74. A method of treatment for renal transplant patients, comprising ordering a test comprising:

a) measuring the level of CEACAM4 and between 6 and 16 other genes selected from CFLAR, DUSP1, IFNGR1, ITGAX, MAPK9, NAMPT, NKTR, PSEN1, RNF130, RYBP, EPOR, GZM , RARA, RHEB, RXRA, and SLC25A37 in a biological sample from said individual to obtain a gene expression result;

b) using a reference standard comprising a single reference expression vector from AR samples for each gene and a single reference expression vector from no-AR samples for each gene, wherein the said gene expression result will be compared to the reference standard thereby identifying a subject as having an AR of a renal transplant or not having an AR of a renal transplant;

c) increasing the administration of a therapeutically effective amount of one or more of a therapeutic agent in a subject with an AR of a renal transplant, maintaining the administration of a therapeutically effective amount of one or more of a therapeutic agent in a subject without an AR of a renal transplant, or decreasing the administration of a therapeutically effective amount of one or more of a therapeutic agent in a subject without an AR of a renal transplant,

75. The method of 74, wherein the individual is an adult aged 23 years or older.

76. The method of7 4, wherein the individual is a child or young adult under the age of 23.

77. The method of any one of Claims 74-76, wherein the between 6 and 16 other genes comprise CFLAR, DUSP1, IFNGR1, ITGAX, MAPK9, NAMPT, NKTR, PSEN1, RNF130, RYBP, EPOR, GZMK, RARA, RHEB, RXRA, and SLC25A37.

78. The method of any one of Claims 74-77, wherein the measuring step comprises assaying said sample for a gene expression result on a microarray chip or assaying said sample for a gene expression result using qPCR.

79. The method of any one of Claims 74-78, wherein the measuring step comprises assaying said sample for a gene expression result on a bead.

80. The method of any one of Claims 74-79, wherein the measuring step comprises assaying said sample for a gene expression result on a nanoparticle.

81. The method of any one of Claims 74-80, wherein the biological sample is a blood sample.

82. The method of 81, wherein the blood sample is peripheral blood leukocytes or peripheral blood mononuclear cells.

83. The method of 81, wherein the blood sample is whole blood.

84. The method of any one of Claims 74-83, wherein the comparison of the said gene expression result and the said reference standard comprises prediction of AR with greater than 70% sensitivity.

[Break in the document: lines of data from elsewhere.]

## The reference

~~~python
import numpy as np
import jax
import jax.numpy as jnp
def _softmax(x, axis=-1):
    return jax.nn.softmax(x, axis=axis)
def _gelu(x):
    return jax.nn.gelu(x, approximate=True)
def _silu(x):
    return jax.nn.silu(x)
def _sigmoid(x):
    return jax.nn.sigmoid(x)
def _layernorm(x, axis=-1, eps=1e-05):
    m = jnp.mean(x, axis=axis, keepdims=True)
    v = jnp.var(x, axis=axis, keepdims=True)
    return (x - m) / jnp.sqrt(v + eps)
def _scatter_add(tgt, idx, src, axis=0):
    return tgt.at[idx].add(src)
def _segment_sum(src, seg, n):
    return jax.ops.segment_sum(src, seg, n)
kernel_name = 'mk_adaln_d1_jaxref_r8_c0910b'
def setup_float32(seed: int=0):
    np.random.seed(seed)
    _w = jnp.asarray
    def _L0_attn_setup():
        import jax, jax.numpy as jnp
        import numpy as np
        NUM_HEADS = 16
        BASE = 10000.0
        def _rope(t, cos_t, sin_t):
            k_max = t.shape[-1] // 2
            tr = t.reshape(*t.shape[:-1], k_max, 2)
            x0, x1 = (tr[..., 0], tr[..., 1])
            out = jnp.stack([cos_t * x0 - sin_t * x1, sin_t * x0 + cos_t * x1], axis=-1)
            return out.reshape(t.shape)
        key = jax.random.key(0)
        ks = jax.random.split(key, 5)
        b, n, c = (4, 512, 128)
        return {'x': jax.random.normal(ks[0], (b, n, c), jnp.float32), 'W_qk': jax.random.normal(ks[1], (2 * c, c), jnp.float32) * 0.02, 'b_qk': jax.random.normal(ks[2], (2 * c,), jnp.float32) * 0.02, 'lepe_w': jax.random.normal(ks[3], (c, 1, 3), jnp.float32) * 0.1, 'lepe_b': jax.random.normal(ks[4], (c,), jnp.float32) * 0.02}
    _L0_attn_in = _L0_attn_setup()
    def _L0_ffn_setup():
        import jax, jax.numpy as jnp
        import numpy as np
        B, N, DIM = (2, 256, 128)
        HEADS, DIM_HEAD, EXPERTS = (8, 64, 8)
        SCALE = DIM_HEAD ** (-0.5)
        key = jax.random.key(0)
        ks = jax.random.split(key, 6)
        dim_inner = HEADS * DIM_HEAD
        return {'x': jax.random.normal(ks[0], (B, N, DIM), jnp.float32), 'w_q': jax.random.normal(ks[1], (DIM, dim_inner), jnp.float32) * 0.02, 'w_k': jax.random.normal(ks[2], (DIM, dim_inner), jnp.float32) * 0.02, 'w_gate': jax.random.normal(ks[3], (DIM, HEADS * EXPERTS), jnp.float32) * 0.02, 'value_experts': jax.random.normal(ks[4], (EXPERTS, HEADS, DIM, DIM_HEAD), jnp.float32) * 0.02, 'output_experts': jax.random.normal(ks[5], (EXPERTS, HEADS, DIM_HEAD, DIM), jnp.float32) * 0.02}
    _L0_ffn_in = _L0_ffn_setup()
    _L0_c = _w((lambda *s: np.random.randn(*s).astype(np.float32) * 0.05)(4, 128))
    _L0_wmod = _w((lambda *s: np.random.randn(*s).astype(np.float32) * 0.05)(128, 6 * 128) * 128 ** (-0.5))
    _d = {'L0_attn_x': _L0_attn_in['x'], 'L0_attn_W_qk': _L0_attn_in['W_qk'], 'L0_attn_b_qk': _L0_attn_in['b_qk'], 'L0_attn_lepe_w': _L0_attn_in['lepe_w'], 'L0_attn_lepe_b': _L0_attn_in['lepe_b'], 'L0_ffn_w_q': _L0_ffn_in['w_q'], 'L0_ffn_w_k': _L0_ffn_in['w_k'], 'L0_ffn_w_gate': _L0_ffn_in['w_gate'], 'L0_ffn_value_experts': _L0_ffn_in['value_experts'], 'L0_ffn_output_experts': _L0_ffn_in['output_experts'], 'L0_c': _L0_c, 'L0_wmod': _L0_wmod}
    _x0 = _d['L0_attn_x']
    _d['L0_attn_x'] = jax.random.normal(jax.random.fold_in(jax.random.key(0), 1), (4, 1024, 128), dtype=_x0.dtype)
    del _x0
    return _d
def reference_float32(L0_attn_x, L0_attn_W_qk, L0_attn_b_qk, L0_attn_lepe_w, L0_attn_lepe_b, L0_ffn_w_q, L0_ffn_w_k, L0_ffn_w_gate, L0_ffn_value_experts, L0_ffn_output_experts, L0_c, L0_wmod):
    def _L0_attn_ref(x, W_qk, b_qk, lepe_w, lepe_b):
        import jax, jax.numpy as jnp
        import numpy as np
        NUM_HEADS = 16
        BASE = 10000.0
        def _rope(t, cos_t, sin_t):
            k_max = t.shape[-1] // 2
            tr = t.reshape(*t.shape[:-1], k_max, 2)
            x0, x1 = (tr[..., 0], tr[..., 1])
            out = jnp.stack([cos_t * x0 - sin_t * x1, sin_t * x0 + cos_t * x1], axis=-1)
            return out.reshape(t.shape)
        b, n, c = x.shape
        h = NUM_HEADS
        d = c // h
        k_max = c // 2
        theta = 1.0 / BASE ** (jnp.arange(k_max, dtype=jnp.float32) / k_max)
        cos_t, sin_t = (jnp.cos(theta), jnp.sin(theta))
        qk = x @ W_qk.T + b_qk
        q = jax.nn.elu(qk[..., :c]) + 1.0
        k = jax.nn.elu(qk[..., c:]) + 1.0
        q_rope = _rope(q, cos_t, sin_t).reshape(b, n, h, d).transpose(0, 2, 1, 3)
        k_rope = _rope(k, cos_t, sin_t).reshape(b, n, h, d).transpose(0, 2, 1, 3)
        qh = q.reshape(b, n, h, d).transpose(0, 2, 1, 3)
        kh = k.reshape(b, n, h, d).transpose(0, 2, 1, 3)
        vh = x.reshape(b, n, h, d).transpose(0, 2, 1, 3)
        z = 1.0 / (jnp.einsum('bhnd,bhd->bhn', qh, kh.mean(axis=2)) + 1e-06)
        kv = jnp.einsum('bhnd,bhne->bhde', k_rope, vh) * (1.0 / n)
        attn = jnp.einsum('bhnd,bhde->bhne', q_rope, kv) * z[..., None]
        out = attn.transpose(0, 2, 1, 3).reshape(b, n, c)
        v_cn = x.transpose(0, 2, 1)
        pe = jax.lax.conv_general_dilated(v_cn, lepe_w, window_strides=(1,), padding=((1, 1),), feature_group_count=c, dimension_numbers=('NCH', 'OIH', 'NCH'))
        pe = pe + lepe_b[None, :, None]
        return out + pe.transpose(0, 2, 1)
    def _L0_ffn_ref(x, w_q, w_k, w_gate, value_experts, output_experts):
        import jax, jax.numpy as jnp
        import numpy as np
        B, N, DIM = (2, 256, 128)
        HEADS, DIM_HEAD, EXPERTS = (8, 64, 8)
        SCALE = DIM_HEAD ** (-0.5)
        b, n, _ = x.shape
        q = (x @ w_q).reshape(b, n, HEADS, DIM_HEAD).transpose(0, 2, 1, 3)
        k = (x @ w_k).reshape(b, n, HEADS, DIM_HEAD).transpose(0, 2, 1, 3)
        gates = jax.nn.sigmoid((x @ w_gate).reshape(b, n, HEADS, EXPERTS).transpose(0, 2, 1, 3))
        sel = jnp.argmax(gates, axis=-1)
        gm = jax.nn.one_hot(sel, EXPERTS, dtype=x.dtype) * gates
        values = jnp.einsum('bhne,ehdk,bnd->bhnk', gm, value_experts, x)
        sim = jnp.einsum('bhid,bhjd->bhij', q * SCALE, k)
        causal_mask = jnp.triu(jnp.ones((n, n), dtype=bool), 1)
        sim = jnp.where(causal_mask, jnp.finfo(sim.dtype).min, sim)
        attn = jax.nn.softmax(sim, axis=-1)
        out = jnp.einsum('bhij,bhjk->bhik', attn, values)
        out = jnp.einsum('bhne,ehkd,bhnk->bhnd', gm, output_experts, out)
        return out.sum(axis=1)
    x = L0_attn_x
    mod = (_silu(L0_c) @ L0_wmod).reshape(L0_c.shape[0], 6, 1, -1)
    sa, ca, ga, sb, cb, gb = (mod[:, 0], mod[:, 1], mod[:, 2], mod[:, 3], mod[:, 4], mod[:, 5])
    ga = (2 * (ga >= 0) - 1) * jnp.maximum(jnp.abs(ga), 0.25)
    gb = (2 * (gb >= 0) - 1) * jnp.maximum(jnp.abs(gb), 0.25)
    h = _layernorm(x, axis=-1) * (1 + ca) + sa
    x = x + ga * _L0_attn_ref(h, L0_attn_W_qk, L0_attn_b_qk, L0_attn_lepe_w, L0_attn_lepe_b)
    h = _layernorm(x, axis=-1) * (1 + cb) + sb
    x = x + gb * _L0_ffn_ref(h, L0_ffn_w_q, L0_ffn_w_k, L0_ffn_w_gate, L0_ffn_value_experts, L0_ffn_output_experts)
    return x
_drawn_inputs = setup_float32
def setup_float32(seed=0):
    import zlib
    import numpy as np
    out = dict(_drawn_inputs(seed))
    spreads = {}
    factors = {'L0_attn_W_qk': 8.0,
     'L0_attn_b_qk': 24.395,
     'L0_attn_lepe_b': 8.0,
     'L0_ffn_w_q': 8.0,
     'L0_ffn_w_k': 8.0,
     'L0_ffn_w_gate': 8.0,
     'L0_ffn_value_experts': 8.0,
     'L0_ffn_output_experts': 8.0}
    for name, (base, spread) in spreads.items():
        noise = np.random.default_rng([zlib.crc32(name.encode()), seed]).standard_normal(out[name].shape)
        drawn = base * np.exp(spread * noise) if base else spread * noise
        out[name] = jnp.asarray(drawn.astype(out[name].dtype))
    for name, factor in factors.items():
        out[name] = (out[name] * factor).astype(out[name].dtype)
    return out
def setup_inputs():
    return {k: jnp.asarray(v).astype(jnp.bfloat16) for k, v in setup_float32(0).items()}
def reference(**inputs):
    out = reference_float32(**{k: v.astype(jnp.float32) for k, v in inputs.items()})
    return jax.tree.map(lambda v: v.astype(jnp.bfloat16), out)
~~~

85. The method of any one of Claims 74-84, wherein the comparison of the said gene expression result and the said reference standard comprises prediction of AR with greater than 70% specificity.

86. The method of any one of Claims 74-85, wherein the comparing step comprises prediction of AR with greater than 70% positive predictive value (ppv).

87. The method of any one of Claims 74-86, wherein the comparison of the said gene expression result and the said reference standard comprises prediction of AR with greater than 70% negative predictive value (npv).